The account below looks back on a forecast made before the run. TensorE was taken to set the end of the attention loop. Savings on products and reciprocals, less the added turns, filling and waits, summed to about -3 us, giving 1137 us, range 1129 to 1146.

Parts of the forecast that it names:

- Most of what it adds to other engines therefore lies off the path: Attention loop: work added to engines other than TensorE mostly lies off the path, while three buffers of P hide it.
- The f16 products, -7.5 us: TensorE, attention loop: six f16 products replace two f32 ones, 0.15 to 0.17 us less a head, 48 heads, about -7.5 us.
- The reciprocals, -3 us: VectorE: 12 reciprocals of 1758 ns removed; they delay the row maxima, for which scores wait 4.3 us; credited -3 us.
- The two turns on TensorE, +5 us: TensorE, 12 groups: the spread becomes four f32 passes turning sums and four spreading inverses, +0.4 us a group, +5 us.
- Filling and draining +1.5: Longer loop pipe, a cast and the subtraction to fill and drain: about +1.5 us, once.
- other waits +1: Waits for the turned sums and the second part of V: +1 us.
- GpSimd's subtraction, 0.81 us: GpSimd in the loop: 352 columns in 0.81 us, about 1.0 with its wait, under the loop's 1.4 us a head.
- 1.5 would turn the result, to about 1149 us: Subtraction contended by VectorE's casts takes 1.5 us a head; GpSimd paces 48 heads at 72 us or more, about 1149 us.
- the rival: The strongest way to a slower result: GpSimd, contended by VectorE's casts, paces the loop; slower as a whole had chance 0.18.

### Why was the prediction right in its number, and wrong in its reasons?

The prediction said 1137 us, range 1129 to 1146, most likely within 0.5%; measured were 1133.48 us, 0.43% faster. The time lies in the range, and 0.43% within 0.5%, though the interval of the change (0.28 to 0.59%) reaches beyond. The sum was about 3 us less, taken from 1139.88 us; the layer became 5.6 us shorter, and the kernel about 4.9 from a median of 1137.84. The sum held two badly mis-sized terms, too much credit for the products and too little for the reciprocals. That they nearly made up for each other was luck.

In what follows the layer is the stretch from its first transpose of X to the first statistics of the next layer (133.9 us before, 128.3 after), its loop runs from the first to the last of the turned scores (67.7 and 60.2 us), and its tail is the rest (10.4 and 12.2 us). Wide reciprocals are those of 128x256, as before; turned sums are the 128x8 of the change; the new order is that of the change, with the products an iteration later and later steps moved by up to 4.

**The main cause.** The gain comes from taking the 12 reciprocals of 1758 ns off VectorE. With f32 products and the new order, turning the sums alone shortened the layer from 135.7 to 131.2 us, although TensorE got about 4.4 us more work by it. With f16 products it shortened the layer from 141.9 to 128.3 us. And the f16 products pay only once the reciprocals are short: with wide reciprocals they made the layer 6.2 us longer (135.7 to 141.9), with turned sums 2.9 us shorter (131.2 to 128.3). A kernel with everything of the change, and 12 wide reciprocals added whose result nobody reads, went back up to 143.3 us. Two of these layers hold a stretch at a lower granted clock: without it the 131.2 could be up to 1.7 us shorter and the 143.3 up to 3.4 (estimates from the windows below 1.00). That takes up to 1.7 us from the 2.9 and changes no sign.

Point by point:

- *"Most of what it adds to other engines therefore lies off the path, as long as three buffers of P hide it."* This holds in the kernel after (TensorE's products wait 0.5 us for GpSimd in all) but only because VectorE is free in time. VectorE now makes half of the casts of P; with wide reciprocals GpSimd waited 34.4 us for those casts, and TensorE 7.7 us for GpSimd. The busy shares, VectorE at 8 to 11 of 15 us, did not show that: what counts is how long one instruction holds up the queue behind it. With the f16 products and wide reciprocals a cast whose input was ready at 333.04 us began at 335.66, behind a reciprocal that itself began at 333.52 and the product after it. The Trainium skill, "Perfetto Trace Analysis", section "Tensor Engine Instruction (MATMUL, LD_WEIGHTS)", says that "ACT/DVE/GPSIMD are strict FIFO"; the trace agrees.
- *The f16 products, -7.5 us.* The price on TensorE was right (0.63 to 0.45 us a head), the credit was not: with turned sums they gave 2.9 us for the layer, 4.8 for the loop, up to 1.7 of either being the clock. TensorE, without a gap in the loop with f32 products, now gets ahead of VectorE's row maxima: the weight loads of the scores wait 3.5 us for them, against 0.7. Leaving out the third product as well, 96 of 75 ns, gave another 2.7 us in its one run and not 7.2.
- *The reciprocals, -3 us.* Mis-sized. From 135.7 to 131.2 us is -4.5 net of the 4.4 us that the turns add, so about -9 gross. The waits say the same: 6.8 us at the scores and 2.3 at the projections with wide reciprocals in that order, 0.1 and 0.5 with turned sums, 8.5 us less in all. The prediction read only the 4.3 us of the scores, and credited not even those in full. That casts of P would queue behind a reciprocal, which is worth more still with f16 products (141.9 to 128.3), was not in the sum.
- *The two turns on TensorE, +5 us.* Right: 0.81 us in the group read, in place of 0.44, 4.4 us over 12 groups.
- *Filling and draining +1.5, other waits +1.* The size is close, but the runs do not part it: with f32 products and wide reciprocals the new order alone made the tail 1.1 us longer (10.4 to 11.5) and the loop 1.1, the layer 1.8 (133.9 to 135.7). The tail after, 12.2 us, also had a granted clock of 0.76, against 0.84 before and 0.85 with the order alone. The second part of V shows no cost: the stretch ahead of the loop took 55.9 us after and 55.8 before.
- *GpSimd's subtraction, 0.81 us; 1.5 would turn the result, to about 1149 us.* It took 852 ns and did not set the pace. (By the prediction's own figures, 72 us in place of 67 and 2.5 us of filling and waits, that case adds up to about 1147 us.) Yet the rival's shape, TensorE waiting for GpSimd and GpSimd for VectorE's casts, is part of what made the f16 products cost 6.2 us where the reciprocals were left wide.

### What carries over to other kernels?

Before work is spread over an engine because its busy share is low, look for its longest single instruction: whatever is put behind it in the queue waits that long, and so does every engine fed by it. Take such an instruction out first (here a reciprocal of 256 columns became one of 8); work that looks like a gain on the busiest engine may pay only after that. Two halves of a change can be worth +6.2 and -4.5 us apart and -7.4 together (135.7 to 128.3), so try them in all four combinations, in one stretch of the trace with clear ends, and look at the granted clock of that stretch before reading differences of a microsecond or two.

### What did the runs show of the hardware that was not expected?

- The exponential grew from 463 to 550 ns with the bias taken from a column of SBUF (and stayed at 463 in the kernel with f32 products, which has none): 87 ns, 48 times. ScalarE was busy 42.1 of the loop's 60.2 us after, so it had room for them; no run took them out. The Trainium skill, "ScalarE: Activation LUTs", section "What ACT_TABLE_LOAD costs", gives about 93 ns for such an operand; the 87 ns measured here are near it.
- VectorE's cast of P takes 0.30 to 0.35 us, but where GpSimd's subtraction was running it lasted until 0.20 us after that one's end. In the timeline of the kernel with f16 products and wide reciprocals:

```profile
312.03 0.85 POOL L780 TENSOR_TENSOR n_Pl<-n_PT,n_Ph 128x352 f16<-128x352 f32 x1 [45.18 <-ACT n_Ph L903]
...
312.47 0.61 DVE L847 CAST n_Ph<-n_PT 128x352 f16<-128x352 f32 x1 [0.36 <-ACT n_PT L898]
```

======

Work instruction –
Having found the line with "### What did", transcribe it and each line after it to the end of the entries, with no other lines.

Answer to the exercise –
### What did the runs show of the hardware that was not expected?

- The exponential grew from 463 to 550 ns with the bias taken from a column of SBUF (and stayed at 463 in the kernel with f32 products, which has none): 87 ns, 48 times. ScalarE was busy 42.1 of the loop's 60.2 us after, so it had room for them; no run took them out. The Trainium skill, "ScalarE: Activation LUTs", section "What ACT_TABLE_LOAD costs", gives about 93 ns for such an operand; the 87 ns measured here are near it.
- VectorE's cast of P takes 0.30 to 0.35 us, but where GpSimd's subtraction was running it lasted until 0.20 us after that one's end. In the timeline of the kernel with f16 products and wide reciprocals:

```profile
312.03 0.85 POOL L780 TENSOR_TENSOR n_Pl<-n_PT,n_Ph 128x352 f16<-128x352 f32 x1 [45.18 <-ACT n_Ph L903]
...
312.47 0.61 DVE L847 CAST n_Ph<-n_PT 128x352 f16<-128x352 f32 x1 [0.36 <-ACT n_PT L898]
```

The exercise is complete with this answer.